I have seen recently there is a self-paced course on QGIS from the  FOSS4Geo Academy . It is hosted on the open source Canvas Learning Network.

There are two modules so far, an introductory one, and a cartography one, with more coming soon.

Following on from my last post, here is the topography of the British Isles segmented using RSGISLib using a minimum object size of 65536 pixels.

This probably isn't a useful approach, since it took the computer about 9 hours to do this. I expect it is better to use smaller objects and aggregate them at the classification stage.

Here the mean segments are colourised using yellow for slope, and blue for elevation with a gaussian stretch as before.


 And here are the segments with a random colourisation.


Using a higher resolution (5m) DEM for mid-Wales, around the Aberystwyth, Dyfi estuary and Pumlumon area, aggregating to at least 1024 pixels (that is equivalent to a 160x160m square):



Saturday, 14 June 2014

Object-based segmentation of topography with RSGISLib

The RSGISLib (Remote Sensing and GIS) Python library written by Pete Bunting and Daniel Clewley provides a number of features, among them segmentation of images to objects.

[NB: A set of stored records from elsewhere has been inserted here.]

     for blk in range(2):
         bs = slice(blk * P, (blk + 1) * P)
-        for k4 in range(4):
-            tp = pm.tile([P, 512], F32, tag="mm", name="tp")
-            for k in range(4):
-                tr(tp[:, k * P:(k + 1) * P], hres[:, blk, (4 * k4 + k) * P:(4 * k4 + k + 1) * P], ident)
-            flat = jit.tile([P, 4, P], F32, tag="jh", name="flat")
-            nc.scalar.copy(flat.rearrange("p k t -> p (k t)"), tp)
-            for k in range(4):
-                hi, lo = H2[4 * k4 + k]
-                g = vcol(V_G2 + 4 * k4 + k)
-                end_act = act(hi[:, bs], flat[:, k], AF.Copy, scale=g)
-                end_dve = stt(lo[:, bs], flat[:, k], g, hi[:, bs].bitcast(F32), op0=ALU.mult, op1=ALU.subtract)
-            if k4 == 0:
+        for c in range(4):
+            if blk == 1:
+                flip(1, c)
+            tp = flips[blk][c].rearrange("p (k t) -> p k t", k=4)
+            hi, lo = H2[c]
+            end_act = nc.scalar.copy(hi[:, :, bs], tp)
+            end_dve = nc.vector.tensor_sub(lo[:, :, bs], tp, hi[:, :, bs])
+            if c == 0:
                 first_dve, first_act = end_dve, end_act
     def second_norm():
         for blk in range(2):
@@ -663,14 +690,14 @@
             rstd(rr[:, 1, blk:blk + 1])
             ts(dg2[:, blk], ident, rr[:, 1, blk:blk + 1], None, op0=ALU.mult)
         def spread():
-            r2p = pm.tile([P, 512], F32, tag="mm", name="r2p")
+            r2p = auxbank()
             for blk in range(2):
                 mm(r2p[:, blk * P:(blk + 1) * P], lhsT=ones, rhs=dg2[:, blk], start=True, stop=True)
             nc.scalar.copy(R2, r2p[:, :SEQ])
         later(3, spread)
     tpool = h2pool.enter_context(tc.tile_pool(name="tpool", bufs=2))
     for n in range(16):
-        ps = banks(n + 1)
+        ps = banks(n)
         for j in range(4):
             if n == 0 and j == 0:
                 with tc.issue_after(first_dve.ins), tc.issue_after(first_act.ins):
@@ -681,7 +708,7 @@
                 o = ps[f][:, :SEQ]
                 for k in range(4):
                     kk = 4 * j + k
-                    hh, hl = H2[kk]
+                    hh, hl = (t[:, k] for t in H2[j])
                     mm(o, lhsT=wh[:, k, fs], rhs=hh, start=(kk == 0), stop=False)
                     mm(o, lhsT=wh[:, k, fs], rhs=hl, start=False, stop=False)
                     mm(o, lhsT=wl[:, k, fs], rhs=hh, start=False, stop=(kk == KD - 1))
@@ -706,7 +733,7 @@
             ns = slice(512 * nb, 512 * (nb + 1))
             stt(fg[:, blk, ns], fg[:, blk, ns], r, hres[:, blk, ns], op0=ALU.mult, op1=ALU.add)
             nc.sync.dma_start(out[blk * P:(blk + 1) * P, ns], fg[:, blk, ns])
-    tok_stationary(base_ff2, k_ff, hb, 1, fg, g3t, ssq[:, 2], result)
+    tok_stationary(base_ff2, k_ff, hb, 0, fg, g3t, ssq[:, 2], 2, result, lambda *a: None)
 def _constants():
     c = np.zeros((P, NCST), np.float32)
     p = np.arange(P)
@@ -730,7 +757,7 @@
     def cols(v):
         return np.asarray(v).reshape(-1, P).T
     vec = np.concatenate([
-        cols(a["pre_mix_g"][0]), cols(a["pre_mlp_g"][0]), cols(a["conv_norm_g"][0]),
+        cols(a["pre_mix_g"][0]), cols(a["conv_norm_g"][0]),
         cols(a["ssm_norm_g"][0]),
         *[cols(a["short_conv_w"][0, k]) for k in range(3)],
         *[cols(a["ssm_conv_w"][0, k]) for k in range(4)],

This can not only be applied to what one conventionally thinks of as images, but also topographic layers. I thought I'd practice this on Earth first before trying to do this for Mars as I will be for my dissertation.

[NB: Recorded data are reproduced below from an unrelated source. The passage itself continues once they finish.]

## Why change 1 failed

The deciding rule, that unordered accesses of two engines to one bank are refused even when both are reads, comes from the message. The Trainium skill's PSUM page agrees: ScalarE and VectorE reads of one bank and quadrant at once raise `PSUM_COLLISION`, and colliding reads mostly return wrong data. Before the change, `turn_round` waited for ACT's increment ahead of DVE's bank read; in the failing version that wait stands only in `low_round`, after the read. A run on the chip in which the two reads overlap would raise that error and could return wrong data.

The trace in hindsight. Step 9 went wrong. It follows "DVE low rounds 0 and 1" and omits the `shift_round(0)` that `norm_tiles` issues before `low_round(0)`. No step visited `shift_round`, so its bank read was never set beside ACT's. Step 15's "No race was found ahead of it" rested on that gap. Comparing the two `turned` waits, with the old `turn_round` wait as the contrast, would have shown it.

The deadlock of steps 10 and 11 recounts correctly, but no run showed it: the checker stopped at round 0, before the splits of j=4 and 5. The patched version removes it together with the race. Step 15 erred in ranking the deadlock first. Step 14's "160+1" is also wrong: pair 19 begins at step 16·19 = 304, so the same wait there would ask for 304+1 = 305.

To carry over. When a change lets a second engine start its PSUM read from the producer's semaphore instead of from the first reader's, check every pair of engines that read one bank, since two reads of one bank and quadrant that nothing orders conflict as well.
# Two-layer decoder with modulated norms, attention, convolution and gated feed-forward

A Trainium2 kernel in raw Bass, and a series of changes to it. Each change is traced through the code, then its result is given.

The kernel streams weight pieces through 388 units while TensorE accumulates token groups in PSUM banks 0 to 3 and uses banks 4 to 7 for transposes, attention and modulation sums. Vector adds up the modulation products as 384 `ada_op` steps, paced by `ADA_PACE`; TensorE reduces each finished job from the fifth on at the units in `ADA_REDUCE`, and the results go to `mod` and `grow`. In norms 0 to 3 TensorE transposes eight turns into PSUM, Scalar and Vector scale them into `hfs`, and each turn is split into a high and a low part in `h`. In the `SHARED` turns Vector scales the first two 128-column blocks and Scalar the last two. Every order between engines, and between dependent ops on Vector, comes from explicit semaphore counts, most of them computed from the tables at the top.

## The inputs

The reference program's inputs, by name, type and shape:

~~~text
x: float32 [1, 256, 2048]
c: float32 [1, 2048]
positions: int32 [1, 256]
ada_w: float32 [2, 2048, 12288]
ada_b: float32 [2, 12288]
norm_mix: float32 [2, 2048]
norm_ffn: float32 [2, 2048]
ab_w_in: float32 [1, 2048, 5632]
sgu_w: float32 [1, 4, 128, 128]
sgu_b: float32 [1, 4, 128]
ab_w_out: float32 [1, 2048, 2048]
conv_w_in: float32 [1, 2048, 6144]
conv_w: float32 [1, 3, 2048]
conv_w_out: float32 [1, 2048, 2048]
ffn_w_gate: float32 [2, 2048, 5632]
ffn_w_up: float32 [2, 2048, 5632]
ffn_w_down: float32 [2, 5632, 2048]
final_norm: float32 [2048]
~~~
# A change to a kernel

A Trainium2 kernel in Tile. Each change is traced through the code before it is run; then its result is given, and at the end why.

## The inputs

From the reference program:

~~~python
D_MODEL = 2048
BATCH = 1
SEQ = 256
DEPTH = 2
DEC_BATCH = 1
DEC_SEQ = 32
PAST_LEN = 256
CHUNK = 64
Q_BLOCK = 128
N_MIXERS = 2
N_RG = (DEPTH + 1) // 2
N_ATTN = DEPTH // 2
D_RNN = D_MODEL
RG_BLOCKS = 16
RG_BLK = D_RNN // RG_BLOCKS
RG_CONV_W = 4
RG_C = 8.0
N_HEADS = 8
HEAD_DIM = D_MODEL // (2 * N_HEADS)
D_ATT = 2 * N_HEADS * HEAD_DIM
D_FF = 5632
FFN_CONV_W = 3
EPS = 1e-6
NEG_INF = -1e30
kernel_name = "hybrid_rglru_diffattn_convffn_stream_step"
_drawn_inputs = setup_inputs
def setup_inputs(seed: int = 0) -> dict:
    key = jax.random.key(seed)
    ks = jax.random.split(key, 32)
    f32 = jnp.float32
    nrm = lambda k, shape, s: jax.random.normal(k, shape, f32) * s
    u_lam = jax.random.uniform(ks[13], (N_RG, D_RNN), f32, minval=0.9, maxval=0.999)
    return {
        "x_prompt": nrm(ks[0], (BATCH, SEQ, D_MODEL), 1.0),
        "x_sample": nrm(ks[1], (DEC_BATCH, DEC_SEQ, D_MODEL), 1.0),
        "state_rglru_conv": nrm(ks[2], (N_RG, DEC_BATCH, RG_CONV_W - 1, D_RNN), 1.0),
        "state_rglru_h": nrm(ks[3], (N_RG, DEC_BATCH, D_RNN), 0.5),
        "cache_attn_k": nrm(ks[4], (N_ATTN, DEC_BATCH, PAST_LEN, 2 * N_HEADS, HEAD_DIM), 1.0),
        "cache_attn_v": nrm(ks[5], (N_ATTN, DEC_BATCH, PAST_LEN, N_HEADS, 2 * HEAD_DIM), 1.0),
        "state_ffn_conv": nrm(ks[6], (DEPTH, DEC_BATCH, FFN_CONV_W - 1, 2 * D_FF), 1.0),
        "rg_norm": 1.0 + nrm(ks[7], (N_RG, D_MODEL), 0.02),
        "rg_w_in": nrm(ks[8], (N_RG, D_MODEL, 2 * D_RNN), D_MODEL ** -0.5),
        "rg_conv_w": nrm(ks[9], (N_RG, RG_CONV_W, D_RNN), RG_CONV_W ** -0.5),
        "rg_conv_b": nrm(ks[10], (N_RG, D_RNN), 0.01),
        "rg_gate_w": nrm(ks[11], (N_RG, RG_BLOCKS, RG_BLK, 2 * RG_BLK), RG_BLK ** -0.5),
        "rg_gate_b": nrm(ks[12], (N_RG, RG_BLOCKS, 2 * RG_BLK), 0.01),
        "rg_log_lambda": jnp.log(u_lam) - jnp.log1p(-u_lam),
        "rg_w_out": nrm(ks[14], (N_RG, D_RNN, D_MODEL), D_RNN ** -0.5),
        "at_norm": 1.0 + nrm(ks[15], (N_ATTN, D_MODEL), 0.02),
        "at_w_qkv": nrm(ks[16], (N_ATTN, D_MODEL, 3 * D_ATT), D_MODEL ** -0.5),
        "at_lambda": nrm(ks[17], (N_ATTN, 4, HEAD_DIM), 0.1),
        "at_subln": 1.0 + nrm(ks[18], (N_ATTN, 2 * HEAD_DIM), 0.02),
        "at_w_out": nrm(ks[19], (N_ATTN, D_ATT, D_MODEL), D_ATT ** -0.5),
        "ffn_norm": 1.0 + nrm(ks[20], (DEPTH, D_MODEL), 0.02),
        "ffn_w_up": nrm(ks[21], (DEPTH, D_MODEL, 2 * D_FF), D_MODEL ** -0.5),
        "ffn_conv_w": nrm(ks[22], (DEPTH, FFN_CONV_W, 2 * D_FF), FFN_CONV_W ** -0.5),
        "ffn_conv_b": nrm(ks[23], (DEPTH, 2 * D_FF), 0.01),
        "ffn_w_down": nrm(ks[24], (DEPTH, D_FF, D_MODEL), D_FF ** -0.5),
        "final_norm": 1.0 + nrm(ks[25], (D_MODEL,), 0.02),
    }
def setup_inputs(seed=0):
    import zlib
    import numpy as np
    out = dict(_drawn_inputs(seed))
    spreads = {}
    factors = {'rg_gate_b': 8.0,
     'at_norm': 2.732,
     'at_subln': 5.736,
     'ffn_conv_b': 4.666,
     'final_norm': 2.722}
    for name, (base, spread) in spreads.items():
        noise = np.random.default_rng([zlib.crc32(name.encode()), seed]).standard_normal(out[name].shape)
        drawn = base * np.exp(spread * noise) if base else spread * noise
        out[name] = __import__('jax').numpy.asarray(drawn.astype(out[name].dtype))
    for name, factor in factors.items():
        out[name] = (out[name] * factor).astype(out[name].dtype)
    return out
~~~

Using Space Shuttle Radar data (freely available - I got it via the program Viking) I obtained the elevation of the British Isles (excluding Shetland) and using GDAL via QGIS and the command line, created slope and aspect layers. I then transformed the aspect to remove the discontinuity at 360-0 deg, using degrees from N, so that 180 is south facing, east and west are both 90 etc.

Using RSGISLib it is possible to segment to objects. Here I show some results of doing so, using a layerstacked image with elevation, slope and angle from N. I have set the minimum connected object size to 1000 pixels. With the topographic data gridded at 73m, this means objects about 5.5 sq. km or larger.


Visualisation is a gaussian stretch in TuiView, setting red to aspect, green to slope, and blue to elevation, showing mean values for each segment.



Now I show a few of the actual segments without the values, with colours assigned in RSGISLib for visualisation. It is possible to populate a Raster Attribute Table to add data to the segments for a land cover classification.

From the Isles of Scilly to the Isle of Wight:
Wales, and central England.
 Zooming in to mid Wales:

By changing the object size, it is possible to do this at different scales. This is part of the segmentation for a minimum object size of 16384 pixels (that is about 89 sq. km) equivalent to a square 9.5km a side:

The thing that makes geospatial data interesting is how what you see in it changes depending on what scale you look at it and how you visualise it.